Only the very young can be numbingly persistent. Though I spent whole nights composing the letters, which I left beside the cup I knew he would always overturn for his first sip of coffee at dawn, I never could spy on him to check if he opened my letters during that blue hour when he woke to read for class, as well as have his first smoke.
The letters were always gone, of course, by the time I sat down for breakfast. But my father never let on that my pleading left a chink in that wall of his. I had no certainty even that the paper I wrote on was ever unfolded and all those emotions, released.
In the end, I chose to retreat and lick my wounds with more words. Rather than escalate our hostilities, I did not take to the streets with comrades but stayed behind to write and rewrite another statement calling for the expulsion of foreign military bases from our shores. Rather than stay out with a boy I was besotted with, I wrote pallid poetry and incoherent treatises on the nature of intimacy.
My father knew better. He did not trust words. Yes, he loved to read. He sometimes enjoyed a rant or two, but this was often solely addressed to the radio transistor blaring out a diatribe that offended his logic or politics.
But when it came to other concerns—should his daughter volunteer for a task force probing human rights abuses, must a child of his prove that love’s purest expression is sex without the entrapment of commitment—my father did not turn to words.
He knew there was no help there. He sniffed at the false sanctuaries offered by words as an animal warily approaches some spoor or strange stirring in the air.

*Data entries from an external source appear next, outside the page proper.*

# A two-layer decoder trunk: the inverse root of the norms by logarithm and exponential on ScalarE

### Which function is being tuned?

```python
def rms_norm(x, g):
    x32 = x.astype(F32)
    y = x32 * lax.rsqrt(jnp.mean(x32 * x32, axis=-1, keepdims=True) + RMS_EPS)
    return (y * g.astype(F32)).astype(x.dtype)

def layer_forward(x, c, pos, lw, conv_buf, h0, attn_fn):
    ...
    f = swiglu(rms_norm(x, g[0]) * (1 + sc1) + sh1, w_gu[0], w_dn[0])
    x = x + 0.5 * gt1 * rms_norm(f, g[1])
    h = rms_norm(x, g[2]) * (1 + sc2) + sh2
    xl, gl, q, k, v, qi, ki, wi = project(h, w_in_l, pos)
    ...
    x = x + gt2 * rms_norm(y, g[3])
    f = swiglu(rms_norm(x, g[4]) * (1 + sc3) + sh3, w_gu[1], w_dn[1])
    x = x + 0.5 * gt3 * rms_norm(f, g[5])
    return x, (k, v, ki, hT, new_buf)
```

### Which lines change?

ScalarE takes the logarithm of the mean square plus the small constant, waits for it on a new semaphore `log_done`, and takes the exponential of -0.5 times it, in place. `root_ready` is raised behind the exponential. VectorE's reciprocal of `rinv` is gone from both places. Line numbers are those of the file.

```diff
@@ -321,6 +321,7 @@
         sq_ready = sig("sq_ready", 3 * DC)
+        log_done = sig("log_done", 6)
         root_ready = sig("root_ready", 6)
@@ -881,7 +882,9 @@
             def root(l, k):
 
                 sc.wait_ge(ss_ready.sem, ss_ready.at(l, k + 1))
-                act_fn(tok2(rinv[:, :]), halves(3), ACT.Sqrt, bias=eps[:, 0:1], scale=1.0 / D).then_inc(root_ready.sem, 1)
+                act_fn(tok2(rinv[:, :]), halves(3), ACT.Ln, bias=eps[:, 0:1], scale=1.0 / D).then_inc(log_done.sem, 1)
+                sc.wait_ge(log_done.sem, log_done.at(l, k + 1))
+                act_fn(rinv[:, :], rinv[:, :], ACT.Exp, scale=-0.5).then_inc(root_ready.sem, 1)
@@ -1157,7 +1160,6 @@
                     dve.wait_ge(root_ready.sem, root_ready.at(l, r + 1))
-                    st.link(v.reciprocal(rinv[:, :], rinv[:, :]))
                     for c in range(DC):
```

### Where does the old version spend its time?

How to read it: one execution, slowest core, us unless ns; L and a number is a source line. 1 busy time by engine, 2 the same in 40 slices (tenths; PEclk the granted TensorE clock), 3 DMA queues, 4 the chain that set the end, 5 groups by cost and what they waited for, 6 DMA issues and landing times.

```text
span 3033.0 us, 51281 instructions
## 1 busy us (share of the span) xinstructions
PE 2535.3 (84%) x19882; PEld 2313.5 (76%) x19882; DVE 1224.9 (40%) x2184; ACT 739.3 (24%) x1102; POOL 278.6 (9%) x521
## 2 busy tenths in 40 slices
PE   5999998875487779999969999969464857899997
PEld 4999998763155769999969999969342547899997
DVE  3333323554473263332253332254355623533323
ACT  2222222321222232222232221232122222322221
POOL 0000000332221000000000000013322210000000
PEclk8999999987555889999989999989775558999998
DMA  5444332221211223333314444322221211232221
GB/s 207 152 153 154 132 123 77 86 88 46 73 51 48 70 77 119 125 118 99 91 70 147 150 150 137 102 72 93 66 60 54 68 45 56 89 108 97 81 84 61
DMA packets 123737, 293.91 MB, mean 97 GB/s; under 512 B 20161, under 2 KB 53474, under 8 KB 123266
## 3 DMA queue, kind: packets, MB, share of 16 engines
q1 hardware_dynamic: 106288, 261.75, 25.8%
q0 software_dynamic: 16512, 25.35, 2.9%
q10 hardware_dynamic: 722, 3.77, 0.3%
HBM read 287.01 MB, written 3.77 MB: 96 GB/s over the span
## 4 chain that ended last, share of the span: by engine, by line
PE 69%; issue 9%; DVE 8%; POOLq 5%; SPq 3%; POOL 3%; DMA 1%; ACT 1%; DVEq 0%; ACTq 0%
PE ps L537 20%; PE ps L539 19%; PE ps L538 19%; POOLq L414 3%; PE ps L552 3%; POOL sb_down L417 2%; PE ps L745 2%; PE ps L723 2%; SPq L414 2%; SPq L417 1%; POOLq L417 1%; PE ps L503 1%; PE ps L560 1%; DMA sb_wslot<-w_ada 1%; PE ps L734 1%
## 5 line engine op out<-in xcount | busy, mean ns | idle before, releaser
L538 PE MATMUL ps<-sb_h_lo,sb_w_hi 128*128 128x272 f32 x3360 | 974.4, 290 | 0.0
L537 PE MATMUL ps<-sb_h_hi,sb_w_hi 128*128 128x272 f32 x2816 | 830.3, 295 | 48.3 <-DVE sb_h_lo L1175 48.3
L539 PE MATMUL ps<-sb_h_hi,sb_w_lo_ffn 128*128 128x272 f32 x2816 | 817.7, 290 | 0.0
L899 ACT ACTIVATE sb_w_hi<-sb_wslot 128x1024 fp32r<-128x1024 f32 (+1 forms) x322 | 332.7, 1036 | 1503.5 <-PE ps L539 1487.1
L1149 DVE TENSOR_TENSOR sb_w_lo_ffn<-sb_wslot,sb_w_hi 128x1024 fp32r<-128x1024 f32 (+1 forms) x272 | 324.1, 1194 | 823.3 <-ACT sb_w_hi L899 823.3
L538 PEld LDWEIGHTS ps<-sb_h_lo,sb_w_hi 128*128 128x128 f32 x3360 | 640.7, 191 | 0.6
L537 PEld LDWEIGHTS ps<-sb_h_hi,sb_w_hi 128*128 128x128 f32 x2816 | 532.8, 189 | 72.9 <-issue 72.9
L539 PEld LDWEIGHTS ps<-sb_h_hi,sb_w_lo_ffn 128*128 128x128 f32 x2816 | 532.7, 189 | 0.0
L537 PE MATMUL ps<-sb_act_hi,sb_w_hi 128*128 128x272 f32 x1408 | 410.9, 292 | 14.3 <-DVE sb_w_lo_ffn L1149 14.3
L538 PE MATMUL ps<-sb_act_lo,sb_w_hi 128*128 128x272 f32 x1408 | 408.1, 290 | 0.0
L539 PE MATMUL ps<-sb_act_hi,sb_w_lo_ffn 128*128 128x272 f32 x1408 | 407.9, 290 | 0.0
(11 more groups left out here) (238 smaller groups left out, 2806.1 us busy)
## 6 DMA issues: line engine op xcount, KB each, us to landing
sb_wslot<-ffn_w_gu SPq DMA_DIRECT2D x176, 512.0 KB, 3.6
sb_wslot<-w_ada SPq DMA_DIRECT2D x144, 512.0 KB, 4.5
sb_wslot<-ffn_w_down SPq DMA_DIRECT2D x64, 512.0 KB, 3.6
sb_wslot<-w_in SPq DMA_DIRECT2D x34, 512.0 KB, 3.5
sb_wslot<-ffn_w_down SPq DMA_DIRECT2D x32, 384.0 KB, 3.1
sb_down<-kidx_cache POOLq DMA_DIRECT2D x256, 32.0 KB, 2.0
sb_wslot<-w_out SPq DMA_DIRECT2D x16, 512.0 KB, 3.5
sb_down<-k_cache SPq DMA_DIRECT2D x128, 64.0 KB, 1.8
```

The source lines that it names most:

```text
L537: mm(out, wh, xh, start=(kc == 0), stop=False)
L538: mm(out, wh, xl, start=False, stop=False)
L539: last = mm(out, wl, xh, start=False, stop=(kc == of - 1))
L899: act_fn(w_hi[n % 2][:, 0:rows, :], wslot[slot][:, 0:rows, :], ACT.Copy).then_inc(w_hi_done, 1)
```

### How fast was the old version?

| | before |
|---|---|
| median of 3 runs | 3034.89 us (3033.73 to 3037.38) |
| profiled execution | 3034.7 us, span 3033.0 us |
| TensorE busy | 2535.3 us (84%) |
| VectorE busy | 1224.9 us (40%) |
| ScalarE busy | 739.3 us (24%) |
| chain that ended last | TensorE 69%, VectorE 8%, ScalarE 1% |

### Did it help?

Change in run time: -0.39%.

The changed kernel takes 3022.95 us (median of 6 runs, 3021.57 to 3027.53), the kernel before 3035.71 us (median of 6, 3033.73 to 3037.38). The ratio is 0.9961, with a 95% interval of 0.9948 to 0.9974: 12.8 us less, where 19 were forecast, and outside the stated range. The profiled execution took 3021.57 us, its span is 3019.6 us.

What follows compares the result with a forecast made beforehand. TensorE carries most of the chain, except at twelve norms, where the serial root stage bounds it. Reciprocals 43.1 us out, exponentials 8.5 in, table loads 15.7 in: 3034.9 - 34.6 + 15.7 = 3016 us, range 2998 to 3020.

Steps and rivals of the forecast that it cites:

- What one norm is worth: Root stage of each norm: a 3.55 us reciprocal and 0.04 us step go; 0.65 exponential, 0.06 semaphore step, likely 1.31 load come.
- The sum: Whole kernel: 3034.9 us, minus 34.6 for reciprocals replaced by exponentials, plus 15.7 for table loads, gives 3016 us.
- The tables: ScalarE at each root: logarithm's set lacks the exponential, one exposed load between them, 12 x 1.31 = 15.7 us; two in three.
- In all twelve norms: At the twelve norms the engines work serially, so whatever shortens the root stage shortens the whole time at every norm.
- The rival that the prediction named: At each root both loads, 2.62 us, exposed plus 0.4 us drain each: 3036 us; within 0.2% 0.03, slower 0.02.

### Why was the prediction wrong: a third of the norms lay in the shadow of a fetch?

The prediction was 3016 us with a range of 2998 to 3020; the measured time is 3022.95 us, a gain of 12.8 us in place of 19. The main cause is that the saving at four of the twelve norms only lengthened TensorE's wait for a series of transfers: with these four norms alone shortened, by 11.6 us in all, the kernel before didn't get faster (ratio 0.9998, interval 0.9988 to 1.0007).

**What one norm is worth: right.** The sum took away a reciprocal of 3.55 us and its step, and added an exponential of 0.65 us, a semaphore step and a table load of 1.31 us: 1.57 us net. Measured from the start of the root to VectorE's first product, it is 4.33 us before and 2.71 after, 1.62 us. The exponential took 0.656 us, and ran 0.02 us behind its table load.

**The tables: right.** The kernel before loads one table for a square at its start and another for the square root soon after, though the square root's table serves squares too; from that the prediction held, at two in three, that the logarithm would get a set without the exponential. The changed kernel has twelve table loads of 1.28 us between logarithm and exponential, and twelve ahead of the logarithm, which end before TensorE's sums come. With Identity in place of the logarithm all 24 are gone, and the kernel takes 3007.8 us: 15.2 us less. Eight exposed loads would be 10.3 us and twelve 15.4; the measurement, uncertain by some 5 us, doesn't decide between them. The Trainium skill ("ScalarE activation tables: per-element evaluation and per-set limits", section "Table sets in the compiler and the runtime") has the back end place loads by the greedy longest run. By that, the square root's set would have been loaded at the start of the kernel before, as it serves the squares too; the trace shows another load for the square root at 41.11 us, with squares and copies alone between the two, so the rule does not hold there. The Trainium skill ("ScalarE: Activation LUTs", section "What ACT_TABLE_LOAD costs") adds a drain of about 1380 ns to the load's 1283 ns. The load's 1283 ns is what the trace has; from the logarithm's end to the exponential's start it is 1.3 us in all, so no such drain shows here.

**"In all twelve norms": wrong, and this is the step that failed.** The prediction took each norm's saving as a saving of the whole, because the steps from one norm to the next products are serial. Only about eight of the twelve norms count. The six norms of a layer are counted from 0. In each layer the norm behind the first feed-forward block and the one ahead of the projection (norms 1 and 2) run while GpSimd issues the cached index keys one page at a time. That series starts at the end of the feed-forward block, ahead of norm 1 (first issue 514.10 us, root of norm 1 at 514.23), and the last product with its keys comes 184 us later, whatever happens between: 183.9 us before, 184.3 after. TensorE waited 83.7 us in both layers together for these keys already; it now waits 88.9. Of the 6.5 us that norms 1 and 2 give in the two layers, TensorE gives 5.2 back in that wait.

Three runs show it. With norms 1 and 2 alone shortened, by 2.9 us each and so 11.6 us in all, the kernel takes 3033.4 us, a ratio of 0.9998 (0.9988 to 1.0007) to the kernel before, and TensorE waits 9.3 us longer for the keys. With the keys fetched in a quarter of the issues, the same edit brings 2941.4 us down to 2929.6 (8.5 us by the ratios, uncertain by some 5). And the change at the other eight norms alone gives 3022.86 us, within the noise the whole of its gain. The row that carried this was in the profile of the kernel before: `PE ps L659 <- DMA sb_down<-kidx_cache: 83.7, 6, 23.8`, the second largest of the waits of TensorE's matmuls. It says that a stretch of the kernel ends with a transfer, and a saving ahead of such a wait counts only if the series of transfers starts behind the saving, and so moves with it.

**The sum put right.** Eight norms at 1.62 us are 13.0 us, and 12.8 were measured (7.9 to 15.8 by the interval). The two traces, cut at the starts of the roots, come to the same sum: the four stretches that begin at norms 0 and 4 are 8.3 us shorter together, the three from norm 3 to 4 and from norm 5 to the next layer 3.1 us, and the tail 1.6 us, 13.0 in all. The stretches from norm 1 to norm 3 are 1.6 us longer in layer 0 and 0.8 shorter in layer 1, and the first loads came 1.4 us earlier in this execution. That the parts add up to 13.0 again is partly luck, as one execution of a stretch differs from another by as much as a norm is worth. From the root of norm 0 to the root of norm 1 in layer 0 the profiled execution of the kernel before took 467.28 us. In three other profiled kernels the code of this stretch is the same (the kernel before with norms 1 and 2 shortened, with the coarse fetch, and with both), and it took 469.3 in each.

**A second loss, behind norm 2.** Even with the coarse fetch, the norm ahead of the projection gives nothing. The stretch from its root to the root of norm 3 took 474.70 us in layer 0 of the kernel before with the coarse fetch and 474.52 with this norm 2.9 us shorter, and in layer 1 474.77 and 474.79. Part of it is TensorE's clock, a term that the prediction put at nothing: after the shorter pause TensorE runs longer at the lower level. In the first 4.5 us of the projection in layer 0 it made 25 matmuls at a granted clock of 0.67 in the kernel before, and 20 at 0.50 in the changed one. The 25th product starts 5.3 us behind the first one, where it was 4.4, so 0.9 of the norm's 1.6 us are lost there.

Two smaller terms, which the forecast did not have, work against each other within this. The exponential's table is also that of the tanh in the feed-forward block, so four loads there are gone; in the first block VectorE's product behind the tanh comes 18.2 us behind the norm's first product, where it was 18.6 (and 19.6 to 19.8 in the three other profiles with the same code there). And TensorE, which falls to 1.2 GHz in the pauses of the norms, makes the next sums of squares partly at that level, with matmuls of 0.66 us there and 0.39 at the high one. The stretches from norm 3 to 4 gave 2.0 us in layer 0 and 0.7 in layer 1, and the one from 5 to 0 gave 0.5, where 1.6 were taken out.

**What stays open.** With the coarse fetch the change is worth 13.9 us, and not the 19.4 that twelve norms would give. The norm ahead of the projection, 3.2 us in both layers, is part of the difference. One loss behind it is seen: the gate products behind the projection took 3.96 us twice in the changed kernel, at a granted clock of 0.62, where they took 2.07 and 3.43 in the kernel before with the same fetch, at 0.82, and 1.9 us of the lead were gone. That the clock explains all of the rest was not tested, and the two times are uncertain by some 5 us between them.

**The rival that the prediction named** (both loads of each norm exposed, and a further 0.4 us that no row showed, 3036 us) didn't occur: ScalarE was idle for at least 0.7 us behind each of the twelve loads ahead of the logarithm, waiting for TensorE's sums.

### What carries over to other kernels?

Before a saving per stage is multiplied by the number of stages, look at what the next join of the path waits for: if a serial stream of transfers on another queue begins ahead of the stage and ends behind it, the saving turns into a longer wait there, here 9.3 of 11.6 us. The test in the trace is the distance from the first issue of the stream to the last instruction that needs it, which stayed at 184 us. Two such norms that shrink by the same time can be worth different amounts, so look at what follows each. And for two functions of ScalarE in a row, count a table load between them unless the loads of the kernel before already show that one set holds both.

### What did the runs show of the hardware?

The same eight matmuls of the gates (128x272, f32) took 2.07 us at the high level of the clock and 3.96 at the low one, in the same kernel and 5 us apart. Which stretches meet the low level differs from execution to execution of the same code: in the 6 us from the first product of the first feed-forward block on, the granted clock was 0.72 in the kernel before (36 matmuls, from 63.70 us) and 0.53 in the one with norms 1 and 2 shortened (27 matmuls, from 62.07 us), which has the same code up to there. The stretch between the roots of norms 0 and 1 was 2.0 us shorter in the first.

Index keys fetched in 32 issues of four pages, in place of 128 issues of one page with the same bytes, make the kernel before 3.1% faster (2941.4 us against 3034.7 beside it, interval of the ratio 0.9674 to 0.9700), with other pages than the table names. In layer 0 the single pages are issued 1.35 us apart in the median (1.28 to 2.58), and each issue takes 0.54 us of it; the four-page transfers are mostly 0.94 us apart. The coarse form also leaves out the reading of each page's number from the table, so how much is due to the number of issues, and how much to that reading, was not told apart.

He did not trust the door left open, expecting a trap.
I think that when his marriage floundered after he exchanged “I do” with my mother, my father realized that words could shift shape, be friend or foe, raise or betray you.
What might save words, though, was owning them: taking all that sharpness and embedding this in the naked yielding core of one’s desires— a writer’s ache to retrieve what slips away, a journalist’s hope to do some good, a daughter’s attempt to make up to a parent without losing her self-respect.
Recently discussing with fellow teachers how we can get our students to write more and to write better, I remember how my classroom and newsroom mentors have shaped me but no more than my father’s silences.
When he broke yet another round of hostilities by leaving again toothpaste on my toothbrush so I would discover this, his entire apology and only explanation, before I went to bed, I long ago learned how wordlessness can be a beloved’s way of startling words to take flight.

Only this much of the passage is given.